Compute log likelihood score on a batch.

class t5x.models.TokensIdsToLogitsCallable(*args, **kwargs)[source]#

Token ids to logits mapping call signature.

t5x.models.compute_base_metrics(logits, targets, mask, loss, z_loss=None, segment_ids=None)[source]#

Compute summary metrics.

Parameters:
  • logits – [batch, length, num_classes] float array.

  • targets – categorical targets [batch, length] int array of categories.

  • mask – None or array of shape [batch, length]. Note: must consist of boolean values (float-valued weights not supported).

  • loss – loss (float)

  • z_loss – z_loss (float)

  • segment_ids – Optional dictionary of feature and value is the segment ids used for packing, i.e. [batch, length] arrays.

Returns:

Dict of metrics.

t5x.models.compute_metrics(logits, targets, weights, loss, weight_sum, additional_metrics)[source]#

Compute summary metrics.

t5x.models.compute_weighted_accuracy(logits, targets, weights=None)[source]#

Compute weighted accuracy for log probs and targets.

Parameters:
  • logits – [batch, length, num_classes] float array.
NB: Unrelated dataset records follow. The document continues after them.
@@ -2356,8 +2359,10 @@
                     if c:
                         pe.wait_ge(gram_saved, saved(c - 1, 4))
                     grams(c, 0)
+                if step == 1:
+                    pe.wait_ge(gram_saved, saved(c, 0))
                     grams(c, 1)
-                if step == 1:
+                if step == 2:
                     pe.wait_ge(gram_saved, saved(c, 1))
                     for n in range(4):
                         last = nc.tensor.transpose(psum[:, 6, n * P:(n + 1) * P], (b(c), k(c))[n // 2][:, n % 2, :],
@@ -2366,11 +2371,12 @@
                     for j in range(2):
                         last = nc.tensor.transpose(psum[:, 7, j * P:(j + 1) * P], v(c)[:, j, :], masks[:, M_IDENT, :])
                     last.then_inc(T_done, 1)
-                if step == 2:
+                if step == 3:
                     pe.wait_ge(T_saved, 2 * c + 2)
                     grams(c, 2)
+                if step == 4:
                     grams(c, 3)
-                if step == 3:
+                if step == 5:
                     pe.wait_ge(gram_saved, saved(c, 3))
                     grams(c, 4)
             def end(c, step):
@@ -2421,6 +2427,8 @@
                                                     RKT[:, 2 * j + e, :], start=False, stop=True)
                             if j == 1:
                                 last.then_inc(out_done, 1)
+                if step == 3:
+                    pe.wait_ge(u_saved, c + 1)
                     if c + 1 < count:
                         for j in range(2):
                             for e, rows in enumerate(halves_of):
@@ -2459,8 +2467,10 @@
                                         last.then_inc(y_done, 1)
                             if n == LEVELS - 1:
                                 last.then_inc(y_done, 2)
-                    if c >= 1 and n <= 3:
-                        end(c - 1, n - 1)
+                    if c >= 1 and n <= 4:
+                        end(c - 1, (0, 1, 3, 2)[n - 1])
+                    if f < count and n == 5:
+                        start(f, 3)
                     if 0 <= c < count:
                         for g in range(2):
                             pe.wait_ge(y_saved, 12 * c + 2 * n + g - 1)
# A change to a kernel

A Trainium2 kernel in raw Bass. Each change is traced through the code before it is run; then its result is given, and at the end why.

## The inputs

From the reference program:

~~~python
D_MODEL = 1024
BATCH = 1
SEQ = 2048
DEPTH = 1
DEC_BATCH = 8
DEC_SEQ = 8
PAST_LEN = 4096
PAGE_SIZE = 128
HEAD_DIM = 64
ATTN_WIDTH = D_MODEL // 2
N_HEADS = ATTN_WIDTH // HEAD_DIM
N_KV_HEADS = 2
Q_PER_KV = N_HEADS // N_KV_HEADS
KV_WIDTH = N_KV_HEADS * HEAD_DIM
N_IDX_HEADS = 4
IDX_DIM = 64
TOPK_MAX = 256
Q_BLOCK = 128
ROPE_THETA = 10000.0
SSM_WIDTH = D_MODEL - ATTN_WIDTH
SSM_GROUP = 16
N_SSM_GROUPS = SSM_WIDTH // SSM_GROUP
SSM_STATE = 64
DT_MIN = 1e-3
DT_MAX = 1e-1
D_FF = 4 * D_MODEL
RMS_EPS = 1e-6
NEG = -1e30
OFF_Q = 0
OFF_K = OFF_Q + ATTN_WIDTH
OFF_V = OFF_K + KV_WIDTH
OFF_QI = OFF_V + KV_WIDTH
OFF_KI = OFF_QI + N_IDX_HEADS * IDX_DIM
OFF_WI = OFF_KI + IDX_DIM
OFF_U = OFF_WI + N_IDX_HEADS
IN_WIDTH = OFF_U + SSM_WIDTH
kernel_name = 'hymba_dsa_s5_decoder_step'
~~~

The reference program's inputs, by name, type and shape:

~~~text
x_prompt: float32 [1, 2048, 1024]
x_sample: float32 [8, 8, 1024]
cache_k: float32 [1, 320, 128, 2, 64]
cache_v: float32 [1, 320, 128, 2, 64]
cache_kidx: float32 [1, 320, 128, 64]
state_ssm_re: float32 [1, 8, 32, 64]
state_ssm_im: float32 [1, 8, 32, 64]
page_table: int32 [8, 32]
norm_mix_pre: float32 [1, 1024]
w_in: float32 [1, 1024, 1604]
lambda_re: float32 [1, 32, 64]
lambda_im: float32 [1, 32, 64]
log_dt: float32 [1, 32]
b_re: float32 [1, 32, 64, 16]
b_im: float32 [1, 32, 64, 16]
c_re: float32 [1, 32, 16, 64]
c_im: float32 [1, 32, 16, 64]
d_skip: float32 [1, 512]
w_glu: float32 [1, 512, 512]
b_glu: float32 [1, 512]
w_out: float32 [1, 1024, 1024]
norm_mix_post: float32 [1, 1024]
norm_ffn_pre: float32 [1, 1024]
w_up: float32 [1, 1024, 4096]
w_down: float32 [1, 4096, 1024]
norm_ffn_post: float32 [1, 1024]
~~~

  • targets – categorical targets [batch, length] int array of categories.

  • weights – None or array of shape [batch, length]

Returns:

Scalar accuracy.

t5x.models.count_packed_examples(segment_ids)[source]#

Return the number of packed examples.

After packing, each row of segment_ids contains the ids of packed examples. For some model inputs, some features could have some examples but not others. For example, two tasks in a multimodal setup could be: (1). text -> text, and (2). image -> text. Examples from (1) will be missing image input feature and examples from (2) will be missing text input feature.
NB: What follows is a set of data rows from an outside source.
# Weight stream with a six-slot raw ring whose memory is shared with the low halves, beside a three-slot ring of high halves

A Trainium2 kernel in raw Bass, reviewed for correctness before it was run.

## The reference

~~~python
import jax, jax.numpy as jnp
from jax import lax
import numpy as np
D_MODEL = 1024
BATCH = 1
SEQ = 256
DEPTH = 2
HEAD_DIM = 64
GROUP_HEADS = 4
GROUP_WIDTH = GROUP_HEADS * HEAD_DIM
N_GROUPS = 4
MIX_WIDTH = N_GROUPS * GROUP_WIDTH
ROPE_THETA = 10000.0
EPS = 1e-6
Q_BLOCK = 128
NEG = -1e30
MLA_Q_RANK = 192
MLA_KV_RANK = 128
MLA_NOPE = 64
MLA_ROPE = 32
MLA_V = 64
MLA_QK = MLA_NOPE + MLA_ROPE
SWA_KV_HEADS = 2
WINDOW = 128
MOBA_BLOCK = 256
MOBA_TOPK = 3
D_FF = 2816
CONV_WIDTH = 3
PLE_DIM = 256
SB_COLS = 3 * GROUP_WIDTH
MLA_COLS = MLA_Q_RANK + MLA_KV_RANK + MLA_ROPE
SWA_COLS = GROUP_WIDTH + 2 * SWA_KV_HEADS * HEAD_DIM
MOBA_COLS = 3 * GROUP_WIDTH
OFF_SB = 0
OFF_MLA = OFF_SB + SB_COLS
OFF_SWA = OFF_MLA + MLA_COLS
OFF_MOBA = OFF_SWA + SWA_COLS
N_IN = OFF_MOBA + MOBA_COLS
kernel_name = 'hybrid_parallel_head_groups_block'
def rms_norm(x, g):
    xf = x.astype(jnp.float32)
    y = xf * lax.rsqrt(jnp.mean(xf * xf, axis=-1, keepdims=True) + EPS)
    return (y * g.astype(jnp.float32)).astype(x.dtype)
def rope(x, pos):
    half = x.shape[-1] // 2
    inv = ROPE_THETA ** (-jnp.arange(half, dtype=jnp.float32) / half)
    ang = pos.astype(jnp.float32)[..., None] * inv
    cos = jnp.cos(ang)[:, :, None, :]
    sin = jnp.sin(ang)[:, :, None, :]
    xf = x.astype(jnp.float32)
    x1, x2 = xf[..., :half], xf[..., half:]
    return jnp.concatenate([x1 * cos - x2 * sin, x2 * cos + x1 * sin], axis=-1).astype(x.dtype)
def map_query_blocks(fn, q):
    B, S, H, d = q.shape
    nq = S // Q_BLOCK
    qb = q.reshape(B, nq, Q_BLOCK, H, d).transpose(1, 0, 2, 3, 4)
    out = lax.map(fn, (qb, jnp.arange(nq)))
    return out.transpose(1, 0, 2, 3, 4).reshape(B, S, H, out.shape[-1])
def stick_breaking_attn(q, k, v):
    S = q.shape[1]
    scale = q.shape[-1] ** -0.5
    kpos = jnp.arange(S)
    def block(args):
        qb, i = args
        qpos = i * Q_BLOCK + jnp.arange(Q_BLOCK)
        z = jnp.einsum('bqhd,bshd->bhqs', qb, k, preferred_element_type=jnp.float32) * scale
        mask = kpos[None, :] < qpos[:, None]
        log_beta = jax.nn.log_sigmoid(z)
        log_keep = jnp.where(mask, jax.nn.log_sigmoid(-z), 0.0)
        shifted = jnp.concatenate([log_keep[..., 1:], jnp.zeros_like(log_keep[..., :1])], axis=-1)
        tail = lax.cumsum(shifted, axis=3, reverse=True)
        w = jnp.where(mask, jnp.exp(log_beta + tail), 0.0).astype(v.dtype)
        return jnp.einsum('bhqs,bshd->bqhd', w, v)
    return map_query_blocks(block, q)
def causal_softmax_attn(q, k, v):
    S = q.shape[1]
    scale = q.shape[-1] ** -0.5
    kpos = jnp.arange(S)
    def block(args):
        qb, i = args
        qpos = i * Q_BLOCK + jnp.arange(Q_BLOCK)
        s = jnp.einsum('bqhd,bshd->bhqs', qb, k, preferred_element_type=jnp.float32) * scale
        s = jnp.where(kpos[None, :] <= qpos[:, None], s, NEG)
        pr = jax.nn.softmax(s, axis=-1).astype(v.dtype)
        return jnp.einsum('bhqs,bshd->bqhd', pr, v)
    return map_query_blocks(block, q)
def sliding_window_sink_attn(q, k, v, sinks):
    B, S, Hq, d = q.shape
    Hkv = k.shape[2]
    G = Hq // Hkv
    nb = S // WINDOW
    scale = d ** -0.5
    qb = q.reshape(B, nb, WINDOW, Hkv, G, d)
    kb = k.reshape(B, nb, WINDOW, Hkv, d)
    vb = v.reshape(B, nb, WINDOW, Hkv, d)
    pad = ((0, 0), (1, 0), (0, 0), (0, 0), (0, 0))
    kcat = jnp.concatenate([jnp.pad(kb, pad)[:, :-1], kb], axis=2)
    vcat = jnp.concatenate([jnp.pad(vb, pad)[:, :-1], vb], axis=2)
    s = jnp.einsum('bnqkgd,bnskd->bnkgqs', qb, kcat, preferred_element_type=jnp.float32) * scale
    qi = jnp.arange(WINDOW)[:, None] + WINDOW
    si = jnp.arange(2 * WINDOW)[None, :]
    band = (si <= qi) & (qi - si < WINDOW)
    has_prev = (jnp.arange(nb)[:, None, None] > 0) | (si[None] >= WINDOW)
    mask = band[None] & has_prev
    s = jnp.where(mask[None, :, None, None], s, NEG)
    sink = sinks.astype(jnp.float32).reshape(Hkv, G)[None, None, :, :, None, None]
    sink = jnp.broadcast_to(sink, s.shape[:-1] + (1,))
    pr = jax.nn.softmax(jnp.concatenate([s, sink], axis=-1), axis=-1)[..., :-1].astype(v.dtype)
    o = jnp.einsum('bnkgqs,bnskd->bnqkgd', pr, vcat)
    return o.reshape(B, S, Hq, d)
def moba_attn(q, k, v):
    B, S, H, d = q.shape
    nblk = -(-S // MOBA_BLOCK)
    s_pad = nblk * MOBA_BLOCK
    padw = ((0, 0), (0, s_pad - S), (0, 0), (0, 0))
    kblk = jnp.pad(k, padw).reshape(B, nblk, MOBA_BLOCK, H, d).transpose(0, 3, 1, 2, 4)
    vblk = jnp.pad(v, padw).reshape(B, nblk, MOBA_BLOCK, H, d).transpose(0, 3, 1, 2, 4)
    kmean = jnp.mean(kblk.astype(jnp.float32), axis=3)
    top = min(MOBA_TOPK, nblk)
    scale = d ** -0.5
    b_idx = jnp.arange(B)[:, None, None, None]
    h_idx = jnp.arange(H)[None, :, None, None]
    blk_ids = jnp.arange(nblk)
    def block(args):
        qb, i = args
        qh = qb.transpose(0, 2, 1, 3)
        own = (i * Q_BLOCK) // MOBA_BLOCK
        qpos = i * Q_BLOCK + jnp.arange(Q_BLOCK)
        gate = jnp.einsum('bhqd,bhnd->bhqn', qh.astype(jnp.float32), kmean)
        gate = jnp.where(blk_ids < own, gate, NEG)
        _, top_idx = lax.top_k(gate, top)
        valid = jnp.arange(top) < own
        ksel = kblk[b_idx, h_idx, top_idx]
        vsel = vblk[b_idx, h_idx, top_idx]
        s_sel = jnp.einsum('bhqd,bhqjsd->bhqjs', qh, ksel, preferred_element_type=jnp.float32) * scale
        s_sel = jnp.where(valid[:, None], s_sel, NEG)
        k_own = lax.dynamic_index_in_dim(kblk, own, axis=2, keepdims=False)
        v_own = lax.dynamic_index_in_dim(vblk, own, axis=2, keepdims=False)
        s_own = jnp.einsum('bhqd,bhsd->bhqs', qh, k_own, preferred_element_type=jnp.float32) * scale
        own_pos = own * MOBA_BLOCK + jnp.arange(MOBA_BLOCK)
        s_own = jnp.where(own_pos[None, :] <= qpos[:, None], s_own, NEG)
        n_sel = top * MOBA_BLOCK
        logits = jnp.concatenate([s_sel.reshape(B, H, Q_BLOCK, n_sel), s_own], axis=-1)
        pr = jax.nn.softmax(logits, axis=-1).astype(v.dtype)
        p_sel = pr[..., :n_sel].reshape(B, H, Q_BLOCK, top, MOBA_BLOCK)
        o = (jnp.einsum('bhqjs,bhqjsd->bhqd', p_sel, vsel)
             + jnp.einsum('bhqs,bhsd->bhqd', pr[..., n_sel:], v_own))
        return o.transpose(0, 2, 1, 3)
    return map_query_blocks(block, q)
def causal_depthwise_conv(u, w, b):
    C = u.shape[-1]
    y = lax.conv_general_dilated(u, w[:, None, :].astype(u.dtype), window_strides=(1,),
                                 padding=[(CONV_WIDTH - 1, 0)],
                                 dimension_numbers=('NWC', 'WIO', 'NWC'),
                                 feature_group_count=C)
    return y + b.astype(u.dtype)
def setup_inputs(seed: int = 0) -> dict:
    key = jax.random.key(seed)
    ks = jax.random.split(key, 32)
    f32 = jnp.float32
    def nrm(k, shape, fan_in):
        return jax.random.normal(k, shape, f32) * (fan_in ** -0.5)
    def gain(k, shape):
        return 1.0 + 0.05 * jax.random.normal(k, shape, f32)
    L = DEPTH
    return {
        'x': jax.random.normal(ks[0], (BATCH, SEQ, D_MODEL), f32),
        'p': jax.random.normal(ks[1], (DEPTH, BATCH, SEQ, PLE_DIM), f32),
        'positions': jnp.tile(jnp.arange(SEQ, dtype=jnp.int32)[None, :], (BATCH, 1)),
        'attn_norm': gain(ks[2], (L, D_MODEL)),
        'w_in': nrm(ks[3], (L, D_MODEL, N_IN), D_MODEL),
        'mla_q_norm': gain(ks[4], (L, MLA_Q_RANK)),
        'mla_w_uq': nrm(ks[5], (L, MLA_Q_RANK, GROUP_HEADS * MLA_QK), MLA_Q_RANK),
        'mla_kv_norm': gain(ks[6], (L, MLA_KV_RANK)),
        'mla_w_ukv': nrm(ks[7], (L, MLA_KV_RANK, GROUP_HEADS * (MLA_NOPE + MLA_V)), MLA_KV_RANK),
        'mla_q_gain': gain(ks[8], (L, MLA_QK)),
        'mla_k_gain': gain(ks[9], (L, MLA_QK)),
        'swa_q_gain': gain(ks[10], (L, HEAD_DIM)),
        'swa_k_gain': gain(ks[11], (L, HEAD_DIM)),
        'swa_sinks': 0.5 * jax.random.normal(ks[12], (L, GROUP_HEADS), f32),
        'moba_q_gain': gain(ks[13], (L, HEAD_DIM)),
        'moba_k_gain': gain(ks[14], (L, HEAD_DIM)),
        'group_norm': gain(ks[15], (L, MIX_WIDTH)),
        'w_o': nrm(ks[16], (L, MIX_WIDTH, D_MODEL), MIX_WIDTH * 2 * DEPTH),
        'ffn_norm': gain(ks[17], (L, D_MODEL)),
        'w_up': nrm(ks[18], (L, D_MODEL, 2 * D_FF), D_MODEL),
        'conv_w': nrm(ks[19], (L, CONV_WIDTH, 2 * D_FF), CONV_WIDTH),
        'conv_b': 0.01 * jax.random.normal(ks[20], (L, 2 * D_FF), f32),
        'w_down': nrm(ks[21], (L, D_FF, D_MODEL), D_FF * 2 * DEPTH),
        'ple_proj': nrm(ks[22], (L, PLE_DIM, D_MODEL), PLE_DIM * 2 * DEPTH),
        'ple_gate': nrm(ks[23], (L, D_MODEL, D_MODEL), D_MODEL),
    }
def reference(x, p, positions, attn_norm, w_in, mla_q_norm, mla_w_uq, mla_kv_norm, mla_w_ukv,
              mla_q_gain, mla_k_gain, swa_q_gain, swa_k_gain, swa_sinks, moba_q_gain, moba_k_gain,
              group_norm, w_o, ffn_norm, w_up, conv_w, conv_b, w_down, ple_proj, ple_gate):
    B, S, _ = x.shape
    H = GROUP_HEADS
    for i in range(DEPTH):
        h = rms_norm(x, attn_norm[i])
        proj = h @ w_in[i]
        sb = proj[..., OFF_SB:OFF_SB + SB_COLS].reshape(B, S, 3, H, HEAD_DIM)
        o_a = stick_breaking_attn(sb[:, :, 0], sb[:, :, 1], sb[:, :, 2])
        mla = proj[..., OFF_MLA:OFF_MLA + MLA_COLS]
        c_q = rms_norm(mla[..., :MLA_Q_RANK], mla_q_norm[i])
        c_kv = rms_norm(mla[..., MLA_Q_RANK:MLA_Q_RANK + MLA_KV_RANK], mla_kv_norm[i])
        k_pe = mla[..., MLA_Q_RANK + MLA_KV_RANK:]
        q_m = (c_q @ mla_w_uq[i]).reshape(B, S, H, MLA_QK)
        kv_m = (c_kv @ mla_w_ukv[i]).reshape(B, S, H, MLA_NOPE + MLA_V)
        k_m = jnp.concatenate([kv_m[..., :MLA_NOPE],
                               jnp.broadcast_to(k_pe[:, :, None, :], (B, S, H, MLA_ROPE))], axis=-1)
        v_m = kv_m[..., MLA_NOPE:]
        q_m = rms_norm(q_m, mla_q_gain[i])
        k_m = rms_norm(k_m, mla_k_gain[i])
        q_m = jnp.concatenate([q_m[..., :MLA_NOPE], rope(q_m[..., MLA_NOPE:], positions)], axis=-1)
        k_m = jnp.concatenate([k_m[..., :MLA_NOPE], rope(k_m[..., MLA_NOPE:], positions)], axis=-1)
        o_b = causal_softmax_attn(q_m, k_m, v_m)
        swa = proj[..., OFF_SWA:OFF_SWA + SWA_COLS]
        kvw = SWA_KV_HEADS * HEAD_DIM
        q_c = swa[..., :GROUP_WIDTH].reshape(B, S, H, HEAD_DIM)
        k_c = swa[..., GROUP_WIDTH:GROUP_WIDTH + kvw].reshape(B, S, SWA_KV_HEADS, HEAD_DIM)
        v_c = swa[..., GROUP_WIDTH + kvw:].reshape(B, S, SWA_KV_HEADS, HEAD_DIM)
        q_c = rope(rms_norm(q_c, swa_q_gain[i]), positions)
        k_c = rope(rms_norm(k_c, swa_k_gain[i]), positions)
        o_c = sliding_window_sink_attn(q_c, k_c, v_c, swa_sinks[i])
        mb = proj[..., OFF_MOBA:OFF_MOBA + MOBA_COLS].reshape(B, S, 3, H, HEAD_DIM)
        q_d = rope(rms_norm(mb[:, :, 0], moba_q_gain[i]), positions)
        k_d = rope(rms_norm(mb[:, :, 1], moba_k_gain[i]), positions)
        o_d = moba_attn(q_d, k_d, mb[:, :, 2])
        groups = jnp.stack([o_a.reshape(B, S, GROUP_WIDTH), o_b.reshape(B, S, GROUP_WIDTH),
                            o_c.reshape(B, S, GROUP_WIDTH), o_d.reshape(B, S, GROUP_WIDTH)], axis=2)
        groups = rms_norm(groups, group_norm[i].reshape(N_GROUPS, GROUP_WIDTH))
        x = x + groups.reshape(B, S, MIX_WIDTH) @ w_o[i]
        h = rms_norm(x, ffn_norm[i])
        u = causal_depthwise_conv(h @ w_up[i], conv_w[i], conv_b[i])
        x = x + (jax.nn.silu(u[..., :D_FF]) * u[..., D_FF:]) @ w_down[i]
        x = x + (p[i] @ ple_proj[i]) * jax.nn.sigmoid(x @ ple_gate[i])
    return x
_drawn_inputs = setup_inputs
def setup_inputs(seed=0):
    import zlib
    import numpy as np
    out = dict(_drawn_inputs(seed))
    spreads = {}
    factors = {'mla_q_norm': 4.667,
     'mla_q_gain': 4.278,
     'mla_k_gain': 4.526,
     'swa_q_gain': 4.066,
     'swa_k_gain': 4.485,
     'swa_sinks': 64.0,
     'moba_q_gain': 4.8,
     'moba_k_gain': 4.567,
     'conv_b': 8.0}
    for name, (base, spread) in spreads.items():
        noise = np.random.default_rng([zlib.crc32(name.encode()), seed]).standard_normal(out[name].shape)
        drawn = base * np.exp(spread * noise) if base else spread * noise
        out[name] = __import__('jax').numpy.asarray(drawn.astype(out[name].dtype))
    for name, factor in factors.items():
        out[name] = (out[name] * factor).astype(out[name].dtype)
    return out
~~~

To count the packed examples, we count the unique ids in segment_ids excluding 0s (because of padding). It can be implemented by counting the number of non-zero values in the first discrete difference along axis=1, plus the number of rows in segment_ids, and minus the number of padded examples.

Example

[[1, 1, 3, 3, 0, 0],

[2, 2, 2, 2, 2, 2], [2, 7, 7, 7, 7, 0]] has 5 packed examples.

Parameters:

segment_ids – [B, L] array.

Returns:

Scalar count.

t5x.models.remove_prefix(sequence, prefix_length)[source]#

Vectorized version of remove_prefix. Takes similar arguments as remove_prefix but with additional array axes over which remove_prefix is mapped.

Original documentation:

Remove the prefix portion and shift to the left by the prefix length.

The example below uses non-decorated function definition, i.e., arrays do not have batch dimension. jax.vmap internally inserts the batch dimension at axis=0. The shape annotations do not include the batch dimension either.

Example: `python sequence = [1, 2, 3, 4, 5, 6, 7, 0] prefix_length = 2 remove_prefix(sequence, prefix_length) = [3, 4, 5, 6, 7, 0, 0, 0] `

Note that this function assumes that the padding token has an id of 0.

Args:

sequence: [length] array. prefix_length: scalar, i.e., rank 0 array.

Returns:

[length] array with the prefix removed and the suffix shifted.